To understand the phenomenon better, the researchers conducted breeding experiments in which only the mother or the father carried the fluorescent gene. The team expected that no matter which parent carried the gene, the offspring would glow. Instead, they found that when the mother carried the fluorescent gene, the offspring always glowed, meaning the gene was always turned on. But when the father carried the gene, the offspring usually weakly glowed or did not glow at all.
“We found that there are these RNA-based signals controlling gene expression,” Jose said. “Some of these signals silence the gene and some of them are protective signals that prevent silencing. These signals are duking it out as the offspring develop. When the gene comes from the mother, the protective signal always wins, but when the gene comes from the father, the silencing signal almost always wins.”
When the silencing signal wins, the gene is silenced for good, or for at least 300 generations, which is how long Jose and his colleagues followed their laboratory-bred worms. Previous examples of epigenetic changes were more complex or they did not last more than a couple of generations. The researchers don’t yet know why the silencing signal only wins some of the time, but this new finding puts them in a much better position to explore the details of epigenetic inheritance than ever before.

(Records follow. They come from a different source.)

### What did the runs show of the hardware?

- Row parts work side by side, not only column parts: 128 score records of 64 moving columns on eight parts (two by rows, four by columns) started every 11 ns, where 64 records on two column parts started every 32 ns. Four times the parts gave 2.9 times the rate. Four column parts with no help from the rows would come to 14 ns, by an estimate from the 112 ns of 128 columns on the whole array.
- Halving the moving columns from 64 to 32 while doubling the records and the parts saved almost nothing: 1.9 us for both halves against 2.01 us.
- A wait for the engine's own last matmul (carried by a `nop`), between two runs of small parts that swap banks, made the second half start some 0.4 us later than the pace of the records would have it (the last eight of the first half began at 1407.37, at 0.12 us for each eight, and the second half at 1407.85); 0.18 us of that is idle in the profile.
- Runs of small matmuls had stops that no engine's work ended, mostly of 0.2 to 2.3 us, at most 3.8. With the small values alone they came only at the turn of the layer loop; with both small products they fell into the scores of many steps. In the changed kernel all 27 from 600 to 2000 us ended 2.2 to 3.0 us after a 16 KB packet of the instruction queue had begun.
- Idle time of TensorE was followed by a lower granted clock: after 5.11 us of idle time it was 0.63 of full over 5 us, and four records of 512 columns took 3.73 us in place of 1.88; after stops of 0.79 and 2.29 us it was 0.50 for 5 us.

“While we’ve found a set of genes that can be silenced almost permanently, most other genes are not affected the same way,” said the study’s other co-lead author, Pravrutha Raman (Ph.D. ’19, biological sciences), who is now a postdoctoral fellow at Fred Hutchinson Cancer Research Center. “After silencing, they bounce back and become expressed in future generations.”
With their new findings, the researchers now believe some genes could be more vulnerable to permanent epigenetic change while other genes recover within a few generations. Although studies in worms are not the same as in humans, the research provides a window into biological processes that are likely shared, at least in part, by all animals.
“The two big advantages we now have from this work are that this long-lasting epigenetic change is easy to induce through mating, and that it occurs at the level of a single gene,” Jose said. “Now we can manipulate this gene and control everything about it, which will allow us to determine what characteristics make a gene susceptible or resistant to heritable epigenetic change.”
Jose and his colleagues expect that future studies may one day help scientists identify human genes that are vulnerable to long-lasting epigenetic changes.
Reference: “Mating can initiate stable RNA silencing that overcomes epigenetic recovery” by Sindhuja Devanapally, Pravrutha Raman, Mary Chey, Samual Allgood, Farida Ettefa, Maïgane Diop, Yixin Lin, Yongyi E. Cho and Antony M. Jose, 9 July 2021, Nature Communications.
This work was supported by the National Institutes of Health (Award Nos. R01GM111457 and R01GM124356). The content of this article does not necessarily reflect the views of this organization.
Other authors of the study from UMD include biological sciences Ph.D. candidate Mary Chey, Samual Allgood (B.S. ’15, biological sciences), Farida Ettefa (B.S. ’18, biochemistry), Maïgane Diop (B.S. ’20, biological sciences), Yixin Lin (B.S. ’19, biological sciences; M.Ed. ’20), Yongyi E Cho (B.S. ’20, biological sciences; B.A. ’20, philosophy).